◆ **What you need to do**
Extract the entries in their exact form.

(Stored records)
▼

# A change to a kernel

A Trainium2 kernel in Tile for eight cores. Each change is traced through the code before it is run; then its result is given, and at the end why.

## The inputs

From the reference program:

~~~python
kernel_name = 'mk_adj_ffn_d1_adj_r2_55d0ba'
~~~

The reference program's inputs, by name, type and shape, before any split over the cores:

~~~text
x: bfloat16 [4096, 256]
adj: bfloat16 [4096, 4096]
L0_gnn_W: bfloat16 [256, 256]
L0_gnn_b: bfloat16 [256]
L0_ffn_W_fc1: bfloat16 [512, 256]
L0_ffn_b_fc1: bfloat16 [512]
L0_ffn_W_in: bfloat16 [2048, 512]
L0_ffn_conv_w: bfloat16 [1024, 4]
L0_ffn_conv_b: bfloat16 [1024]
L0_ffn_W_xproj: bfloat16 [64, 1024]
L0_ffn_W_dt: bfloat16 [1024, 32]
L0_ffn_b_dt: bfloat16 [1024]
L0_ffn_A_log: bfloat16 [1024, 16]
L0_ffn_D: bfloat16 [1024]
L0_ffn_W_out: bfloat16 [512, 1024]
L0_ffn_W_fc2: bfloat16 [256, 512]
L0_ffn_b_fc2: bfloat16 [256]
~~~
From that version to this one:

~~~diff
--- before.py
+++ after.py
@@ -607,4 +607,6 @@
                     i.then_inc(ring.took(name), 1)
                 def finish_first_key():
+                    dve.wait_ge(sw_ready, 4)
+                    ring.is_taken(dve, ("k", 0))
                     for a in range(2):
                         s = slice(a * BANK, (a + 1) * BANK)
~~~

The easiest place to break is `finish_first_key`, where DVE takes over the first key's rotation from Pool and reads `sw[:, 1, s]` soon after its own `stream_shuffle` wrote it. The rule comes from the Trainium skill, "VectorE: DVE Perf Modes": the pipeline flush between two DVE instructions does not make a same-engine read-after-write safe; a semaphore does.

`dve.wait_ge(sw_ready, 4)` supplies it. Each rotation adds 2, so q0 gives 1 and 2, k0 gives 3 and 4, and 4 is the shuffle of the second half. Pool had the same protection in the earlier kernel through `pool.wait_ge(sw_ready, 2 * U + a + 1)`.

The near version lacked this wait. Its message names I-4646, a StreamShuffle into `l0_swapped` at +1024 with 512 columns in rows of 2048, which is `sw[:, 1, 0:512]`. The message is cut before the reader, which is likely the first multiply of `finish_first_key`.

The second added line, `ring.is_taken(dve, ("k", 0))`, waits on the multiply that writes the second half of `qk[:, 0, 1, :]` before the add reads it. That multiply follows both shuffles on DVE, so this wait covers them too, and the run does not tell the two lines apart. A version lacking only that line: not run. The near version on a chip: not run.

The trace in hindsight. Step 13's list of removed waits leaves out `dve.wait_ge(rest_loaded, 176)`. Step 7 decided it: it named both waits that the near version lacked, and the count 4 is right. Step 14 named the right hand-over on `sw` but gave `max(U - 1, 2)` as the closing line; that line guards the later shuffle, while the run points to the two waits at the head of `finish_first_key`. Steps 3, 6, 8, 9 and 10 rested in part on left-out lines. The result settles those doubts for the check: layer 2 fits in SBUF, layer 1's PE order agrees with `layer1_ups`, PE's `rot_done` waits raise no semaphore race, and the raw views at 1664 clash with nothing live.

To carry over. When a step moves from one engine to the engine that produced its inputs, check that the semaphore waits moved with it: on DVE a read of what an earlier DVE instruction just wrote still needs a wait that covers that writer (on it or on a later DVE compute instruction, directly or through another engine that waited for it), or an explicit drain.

▲

◆ **Response area**
# A change to a kernel

A Trainium2 kernel in Tile for eight cores. Each change is traced through the code before it is run; then its result is given, and at the end why.

## The inputs

From the reference program:

~~~python
kernel_name = 'mk_adj_ffn_d1_adj_r2_55d0ba'
~~~

The reference program's inputs, by name, type and shape, before any split over the cores:

~~~text
x: bfloat16 [4096, 256]
adj: bfloat16 [4096, 4096]
L0_gnn_W: bfloat16 [256, 256]
L0_gnn_b: bfloat16 [256]
L0_ffn_W_fc1: bfloat16 [512, 256]
L0_ffn_b_fc1: bfloat16 [512]
L0_ffn_W_in: bfloat16 [2048, 512]
L0_ffn_conv_w: bfloat16 [1024, 4]
L0_ffn_conv_b: bfloat16 [1024]
L0_ffn_W_xproj: bfloat16 [64, 1024]
L0_ffn_W_dt: bfloat16 [1024, 32]
L0_ffn_b_dt: bfloat16 [1024]
L0_ffn_A_log: bfloat16 [1024, 16]
L0_ffn_D: bfloat16 [1024]
L0_ffn_W_out: bfloat16 [512, 1024]
L0_ffn_W_fc2: bfloat16 [256, 512]
L0_ffn_b_fc2: bfloat16 [256]
~~~
From that version to this one:

~~~diff
--- before.py
+++ after.py
@@ -607,4 +607,6 @@
                     i.then_inc(ring.took(name), 1)
                 def finish_first_key():
+                    dve.wait_ge(sw_ready, 4)
+                    ring.is_taken(dve, ("k", 0))
                     for a in range(2):
                         s = slice(a * BANK, (a + 1) * BANK)
~~~

The easiest place to break is `finish_first_key`, where DVE takes over the first key's rotation from Pool and reads `sw[:, 1, s]` soon after its own `stream_shuffle` wrote it. The rule comes from the Trainium skill, "VectorE: DVE Perf Modes": the pipeline flush between two DVE instructions does not make a same-engine read-after-write safe; a semaphore does.

`dve.wait_ge(sw_ready, 4)` supplies it. Each rotation adds 2, so q0 gives 1 and 2, k0 gives 3 and 4, and 4 is the shuffle of the second half. Pool had the same protection in the earlier kernel through `pool.wait_ge(sw_ready, 2 * U + a + 1)`.

The near version lacked this wait. Its message names I-4646, a StreamShuffle into `l0_swapped` at +1024 with 512 columns in rows of 2048, which is `sw[:, 1, 0:512]`. The message is cut before the reader, which is likely the first multiply of `finish_first_key`.

The second added line, `ring.is_taken(dve, ("k", 0))`, waits on the multiply that writes the second half of `qk[:, 0, 1, :]` before the add reads it. That multiply follows both shuffles on DVE, so this wait covers them too, and the run does not tell the two lines apart. A version lacking only that line: not run. The near version on a chip: not run.

The trace in hindsight. Step 13's list of removed waits leaves out `dve.wait_ge(rest_loaded, 176)`. Step 7 decided it: it named both waits that the near version lacked, and the count 4 is right. Step 14 named the right hand-over on `sw` but gave `max(U - 1, 2)` as the closing line; that line guards the later shuffle, while the run points to the two waits at the head of `finish_first_key`. Steps 3, 6, 8, 9 and 10 rested in part on left-out lines. The result settles those doubts for the check: layer 2 fits in SBUF, layer 1's PE order agrees with `layer1_ups`, PE's `rot_done` waits raise no semaphore race, and the raw views at 1664 clash with nothing live.

To carry over. When a step moves from one engine to the engine that produced its inputs, check that the semaphore waits moved with it: on DVE a read of what an earlier DVE instruction just wrote still needs a wait that covers that writer (on it or on a later DVE compute instruction, directly or through another engine that waited for it), or an explicit drain.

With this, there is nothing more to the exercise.